The budget plan scheduled to reach the House floor Wednesday envisions a partial federal employee hiring freeze under which only one replacement could be hired for every three employees who leave.
The measure, which cleared the House Budget Committee last week, seeks a 10 percent reduction in the federal workforce by attrition through 2015. “The reforms called for in this budget aim to slow the federal government’s unsustainable growth and reflect the growing frustration of workers across the country at the privileged rules enjoyed by government employees,” said a description released when the plan was first introduced.
A more detailed report posted in advance of Tuesday’s scheduled vote in the House Rules Committee, the last step before floor consideration, states that the government “would be permitted to hire one employee for every three that leave government service.”

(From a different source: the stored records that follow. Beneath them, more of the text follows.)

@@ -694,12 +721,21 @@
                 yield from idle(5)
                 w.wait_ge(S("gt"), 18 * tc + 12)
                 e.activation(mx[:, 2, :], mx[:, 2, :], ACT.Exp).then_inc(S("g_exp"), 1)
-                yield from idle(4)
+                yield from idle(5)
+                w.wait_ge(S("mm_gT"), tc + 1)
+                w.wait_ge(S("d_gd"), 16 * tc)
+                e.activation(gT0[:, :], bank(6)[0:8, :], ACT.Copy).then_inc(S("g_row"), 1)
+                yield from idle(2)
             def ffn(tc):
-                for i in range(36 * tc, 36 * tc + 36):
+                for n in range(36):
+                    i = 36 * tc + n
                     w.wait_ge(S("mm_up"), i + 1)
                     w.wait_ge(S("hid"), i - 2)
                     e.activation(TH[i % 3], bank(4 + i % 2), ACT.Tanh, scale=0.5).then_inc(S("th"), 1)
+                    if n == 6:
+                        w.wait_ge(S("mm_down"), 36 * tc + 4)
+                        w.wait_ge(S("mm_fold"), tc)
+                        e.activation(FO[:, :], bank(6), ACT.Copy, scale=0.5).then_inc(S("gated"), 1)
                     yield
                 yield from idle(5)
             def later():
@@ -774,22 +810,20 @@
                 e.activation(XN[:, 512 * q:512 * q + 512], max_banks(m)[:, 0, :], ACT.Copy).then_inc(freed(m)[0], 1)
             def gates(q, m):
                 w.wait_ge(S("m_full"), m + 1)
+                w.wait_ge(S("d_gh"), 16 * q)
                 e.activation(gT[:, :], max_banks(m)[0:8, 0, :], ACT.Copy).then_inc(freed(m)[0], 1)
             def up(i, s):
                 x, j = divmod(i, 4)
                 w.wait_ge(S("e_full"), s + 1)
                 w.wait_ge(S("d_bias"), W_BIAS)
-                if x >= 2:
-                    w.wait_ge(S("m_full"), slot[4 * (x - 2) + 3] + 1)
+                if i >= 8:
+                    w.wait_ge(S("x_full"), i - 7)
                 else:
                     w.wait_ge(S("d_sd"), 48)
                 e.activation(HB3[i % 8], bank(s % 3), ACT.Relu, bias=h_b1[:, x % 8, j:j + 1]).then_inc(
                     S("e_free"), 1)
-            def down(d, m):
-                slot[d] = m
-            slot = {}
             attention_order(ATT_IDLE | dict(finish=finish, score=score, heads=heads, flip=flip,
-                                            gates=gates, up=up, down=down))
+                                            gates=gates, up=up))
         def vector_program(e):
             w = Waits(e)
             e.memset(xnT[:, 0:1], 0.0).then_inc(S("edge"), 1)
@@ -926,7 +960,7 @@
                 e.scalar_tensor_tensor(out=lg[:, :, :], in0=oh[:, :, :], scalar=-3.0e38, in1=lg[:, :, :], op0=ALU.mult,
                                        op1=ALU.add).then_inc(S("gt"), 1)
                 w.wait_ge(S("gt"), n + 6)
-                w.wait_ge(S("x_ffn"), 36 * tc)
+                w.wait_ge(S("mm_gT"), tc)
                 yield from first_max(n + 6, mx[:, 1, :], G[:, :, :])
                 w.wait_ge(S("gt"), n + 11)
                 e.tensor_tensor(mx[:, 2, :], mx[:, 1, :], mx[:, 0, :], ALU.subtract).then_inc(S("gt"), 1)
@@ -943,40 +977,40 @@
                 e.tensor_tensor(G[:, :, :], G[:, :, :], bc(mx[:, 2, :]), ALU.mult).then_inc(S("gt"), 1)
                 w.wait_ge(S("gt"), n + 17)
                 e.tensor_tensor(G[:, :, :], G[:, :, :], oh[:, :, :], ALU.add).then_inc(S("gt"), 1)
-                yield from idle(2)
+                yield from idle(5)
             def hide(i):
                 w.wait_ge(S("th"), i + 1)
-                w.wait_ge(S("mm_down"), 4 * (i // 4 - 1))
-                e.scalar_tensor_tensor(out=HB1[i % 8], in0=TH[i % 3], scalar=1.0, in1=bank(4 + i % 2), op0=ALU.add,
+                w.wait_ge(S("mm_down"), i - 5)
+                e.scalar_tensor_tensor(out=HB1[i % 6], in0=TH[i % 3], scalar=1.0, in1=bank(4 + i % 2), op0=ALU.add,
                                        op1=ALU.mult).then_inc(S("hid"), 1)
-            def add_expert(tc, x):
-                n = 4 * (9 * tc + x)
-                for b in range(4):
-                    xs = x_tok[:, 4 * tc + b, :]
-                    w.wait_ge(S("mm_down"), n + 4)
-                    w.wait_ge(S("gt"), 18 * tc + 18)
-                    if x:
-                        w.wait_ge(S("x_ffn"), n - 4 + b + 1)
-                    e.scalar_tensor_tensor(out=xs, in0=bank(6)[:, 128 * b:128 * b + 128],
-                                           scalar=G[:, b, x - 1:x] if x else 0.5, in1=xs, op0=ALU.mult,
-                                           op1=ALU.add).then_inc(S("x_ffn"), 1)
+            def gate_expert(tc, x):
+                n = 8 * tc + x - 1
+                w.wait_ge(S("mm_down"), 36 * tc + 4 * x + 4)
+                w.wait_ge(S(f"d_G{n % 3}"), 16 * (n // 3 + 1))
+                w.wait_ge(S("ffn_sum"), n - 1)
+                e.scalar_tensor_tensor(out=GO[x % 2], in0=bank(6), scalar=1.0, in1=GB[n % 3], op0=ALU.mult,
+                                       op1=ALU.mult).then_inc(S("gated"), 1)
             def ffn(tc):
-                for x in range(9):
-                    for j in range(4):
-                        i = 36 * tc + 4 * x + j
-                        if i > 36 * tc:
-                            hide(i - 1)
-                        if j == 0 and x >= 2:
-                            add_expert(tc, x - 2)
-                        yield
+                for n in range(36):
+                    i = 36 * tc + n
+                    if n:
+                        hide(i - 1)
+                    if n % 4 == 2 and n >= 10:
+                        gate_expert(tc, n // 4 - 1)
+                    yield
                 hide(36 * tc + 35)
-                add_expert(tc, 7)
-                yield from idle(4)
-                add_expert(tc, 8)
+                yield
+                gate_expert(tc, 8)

“The policy assumed in the budget is one new hire for every three separations government-wide, not agency-by-agency,”a Budget Committee spokesman wrote in an e-mail. He added that the restriction would apply only to civilian federal employees and not to uniformed military personnel.
Executive branch employment is about 2.1 million as measured by work-year equivalents, not counting intelligence agencies whose staff numbers are classified information or the self-funding U.S. Postal Service.

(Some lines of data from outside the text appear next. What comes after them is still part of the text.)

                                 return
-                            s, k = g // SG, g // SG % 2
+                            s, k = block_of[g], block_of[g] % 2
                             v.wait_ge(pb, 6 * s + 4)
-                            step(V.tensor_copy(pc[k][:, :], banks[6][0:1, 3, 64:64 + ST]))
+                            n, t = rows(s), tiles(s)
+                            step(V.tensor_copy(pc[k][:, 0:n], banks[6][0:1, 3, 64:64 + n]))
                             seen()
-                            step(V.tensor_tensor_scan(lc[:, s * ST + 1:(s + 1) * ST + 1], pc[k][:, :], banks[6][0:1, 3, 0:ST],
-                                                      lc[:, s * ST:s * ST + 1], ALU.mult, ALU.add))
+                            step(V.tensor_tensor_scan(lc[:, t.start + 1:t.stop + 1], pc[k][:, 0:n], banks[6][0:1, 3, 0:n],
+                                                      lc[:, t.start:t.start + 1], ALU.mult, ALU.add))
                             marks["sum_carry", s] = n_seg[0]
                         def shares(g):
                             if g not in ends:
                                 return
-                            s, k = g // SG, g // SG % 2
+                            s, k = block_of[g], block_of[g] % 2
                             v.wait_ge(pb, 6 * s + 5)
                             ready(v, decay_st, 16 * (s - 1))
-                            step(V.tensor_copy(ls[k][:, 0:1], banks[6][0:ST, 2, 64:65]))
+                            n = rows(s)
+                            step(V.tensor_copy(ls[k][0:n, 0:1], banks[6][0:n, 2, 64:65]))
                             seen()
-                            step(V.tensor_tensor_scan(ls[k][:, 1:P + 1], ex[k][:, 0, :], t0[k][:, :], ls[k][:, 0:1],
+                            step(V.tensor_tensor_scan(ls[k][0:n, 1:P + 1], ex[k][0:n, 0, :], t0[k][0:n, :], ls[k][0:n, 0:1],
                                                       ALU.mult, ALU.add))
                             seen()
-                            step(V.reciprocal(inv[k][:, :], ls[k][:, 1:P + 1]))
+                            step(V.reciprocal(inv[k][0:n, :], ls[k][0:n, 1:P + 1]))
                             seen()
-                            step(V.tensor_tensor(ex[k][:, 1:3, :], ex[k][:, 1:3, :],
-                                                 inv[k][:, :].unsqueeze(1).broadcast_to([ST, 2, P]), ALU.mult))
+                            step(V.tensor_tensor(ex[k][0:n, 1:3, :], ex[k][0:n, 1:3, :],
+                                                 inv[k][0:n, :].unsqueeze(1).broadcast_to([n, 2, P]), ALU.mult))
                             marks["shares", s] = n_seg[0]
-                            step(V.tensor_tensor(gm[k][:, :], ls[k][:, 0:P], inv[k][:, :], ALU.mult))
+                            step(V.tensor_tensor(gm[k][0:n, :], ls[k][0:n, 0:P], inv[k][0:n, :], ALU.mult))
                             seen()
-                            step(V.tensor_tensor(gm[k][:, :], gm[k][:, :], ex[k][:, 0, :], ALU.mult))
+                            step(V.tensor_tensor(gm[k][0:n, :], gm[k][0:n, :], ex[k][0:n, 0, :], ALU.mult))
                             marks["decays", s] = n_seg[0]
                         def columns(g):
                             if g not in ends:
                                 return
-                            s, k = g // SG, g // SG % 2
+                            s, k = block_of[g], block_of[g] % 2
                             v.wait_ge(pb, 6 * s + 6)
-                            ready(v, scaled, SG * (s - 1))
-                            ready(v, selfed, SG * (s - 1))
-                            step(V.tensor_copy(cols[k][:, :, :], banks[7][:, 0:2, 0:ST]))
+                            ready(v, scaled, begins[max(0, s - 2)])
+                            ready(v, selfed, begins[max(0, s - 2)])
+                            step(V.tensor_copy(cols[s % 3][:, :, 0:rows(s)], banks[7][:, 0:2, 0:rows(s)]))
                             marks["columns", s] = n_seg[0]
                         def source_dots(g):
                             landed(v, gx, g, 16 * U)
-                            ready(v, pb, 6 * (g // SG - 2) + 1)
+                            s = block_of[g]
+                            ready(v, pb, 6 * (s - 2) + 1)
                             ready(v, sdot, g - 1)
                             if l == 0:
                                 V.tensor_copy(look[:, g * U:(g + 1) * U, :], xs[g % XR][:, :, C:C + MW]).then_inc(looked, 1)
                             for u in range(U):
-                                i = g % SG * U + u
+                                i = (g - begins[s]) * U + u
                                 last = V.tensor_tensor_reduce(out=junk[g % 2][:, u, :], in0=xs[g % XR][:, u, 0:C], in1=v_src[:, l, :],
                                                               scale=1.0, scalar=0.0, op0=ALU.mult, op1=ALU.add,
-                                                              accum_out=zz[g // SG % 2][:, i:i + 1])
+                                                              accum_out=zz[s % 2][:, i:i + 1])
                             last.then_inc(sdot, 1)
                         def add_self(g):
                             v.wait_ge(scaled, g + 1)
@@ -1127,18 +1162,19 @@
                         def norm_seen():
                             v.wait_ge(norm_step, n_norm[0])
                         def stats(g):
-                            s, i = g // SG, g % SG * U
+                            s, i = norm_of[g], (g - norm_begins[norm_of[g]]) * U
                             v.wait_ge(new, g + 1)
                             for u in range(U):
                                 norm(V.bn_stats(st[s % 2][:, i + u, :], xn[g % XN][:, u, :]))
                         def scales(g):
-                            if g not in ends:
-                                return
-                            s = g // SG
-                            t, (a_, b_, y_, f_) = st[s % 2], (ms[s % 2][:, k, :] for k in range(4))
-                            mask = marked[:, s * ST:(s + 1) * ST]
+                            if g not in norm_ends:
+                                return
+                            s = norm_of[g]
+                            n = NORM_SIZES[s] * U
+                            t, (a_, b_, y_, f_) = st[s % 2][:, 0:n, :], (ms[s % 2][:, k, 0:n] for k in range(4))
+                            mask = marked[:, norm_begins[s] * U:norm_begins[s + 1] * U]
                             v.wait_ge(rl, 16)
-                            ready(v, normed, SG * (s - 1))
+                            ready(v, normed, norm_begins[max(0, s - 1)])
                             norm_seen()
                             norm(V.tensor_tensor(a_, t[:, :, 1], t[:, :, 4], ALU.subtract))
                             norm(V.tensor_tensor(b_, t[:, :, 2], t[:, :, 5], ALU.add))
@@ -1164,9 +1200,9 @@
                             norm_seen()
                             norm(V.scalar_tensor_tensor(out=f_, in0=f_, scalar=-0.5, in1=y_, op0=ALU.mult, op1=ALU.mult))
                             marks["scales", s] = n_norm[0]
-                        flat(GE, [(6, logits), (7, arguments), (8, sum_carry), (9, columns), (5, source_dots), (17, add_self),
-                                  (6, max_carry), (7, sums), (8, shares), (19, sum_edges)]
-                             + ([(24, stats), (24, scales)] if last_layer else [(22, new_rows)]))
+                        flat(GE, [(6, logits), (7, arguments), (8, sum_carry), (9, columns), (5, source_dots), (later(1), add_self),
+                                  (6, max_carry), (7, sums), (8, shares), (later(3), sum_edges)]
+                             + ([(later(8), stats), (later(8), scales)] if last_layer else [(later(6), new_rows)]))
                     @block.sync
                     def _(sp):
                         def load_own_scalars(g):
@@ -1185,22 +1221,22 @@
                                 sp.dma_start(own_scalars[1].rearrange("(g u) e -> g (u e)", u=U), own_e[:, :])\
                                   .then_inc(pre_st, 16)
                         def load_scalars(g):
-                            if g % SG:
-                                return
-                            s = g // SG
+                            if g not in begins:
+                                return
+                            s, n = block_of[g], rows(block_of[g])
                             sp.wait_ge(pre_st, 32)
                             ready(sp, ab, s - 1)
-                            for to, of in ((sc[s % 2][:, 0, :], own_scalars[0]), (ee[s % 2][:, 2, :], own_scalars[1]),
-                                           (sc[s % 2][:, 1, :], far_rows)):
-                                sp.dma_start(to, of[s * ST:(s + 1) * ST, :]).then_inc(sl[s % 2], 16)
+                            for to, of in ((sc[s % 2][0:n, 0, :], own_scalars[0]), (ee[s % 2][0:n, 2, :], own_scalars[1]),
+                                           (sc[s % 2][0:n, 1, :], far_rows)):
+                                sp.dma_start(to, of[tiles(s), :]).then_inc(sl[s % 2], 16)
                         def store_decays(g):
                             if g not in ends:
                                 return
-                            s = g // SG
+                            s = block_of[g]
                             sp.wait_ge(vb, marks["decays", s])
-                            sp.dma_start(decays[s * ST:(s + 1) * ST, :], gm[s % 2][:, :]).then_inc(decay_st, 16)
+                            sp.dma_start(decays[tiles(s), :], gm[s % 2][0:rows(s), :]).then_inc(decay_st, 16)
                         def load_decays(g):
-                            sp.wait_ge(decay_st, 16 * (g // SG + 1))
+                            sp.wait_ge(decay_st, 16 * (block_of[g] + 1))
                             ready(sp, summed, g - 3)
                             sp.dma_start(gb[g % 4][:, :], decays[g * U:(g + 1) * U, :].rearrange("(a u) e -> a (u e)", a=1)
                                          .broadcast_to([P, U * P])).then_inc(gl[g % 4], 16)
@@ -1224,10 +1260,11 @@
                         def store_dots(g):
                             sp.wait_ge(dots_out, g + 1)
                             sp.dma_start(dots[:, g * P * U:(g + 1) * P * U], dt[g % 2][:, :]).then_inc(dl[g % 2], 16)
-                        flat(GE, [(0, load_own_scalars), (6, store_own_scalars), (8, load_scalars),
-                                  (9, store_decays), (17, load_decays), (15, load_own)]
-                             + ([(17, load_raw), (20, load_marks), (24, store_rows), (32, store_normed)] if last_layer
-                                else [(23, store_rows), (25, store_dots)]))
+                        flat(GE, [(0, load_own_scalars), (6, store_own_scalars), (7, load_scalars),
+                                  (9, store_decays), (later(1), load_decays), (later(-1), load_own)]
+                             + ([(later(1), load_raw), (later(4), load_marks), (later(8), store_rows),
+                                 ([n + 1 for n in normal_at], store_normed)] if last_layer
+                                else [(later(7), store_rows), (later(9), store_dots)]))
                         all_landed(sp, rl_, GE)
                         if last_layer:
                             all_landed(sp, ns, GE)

A blog posting last week by Jeffrey Zients, deputy director for management at the Office of Management and Budget, argued that a 10 percent reduction in the federal workforce would “make it extraordinarily difficult for government to do the basic business that people rightly expect of it.”
“Evenly allocated cuts would mean deep reductions in the Federal Aviation Administration, leading to the elimination of air traffic control services in parts of the country,” it said. “In 2014, there will be more than 4,500 fewer federal agents at the Department of Justice and the FBI to combat violent crime, pursue financial crimes, help secure the southwest border, and ensure national security, resulting in over 160,000 fewer criminal cases that can be prosecuted over the next decade.”

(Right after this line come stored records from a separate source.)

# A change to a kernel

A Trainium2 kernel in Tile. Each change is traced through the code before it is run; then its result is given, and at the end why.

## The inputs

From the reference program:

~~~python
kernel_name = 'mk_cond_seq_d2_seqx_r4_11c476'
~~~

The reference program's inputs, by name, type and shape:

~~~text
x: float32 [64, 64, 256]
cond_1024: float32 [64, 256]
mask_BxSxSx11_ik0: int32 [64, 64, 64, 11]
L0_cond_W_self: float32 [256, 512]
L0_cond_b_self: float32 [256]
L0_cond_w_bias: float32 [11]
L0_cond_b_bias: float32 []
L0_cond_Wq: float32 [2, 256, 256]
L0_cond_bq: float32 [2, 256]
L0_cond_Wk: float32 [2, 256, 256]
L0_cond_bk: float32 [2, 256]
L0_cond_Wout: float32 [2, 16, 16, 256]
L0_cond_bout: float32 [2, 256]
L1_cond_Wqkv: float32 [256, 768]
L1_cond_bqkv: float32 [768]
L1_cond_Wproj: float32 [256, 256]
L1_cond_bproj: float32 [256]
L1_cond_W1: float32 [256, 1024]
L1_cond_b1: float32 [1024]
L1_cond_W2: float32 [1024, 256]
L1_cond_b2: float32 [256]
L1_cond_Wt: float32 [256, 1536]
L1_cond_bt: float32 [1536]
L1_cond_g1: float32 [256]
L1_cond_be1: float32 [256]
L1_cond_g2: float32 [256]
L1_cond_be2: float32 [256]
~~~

Zients wrote that other effects would include the closings of hundreds of national parks for parts of the year, fewer workplace and food safety inspections, less enforcement of clean air and clean water laws, and longer waiting times for services such as Social Security and Medicare.
“It is difficult to take seriously complaints about ‘imbalance’ from the White House. Their budget for America’s future never balances,”the Budget Committee spokesman said by e-mail.
The White House’s budget plan released in February showed federal employment levels growing in 2013 by 2,400 employees, about 0.1 percent. It projected increases at the Veterans Affairs department to meet increased demand for veterans’ services; the Department of Homeland Security for airport and border security; the Justice Department for staffing new prisons; and the Treasury Department for increased tax enforcement. That plan further projected a decrease of about 7,500 Defense Department civilian employee jobs, largely offsetting those increases. Employment at most other agencies would be essentially flat.
The House budget measure also assumes that federal salary rates will not increase through 2015 and that employees will contribute more toward their retirement benefits.
The budget “resolution” is not enacted into law, but it does set guidance for other House committees to follow as they write spending bills for the fiscal year that starts in October. The Senate apparently will not take up the House plan nor draft a counterpart, but rather will base its spending bills on last year’s debt ceiling deal.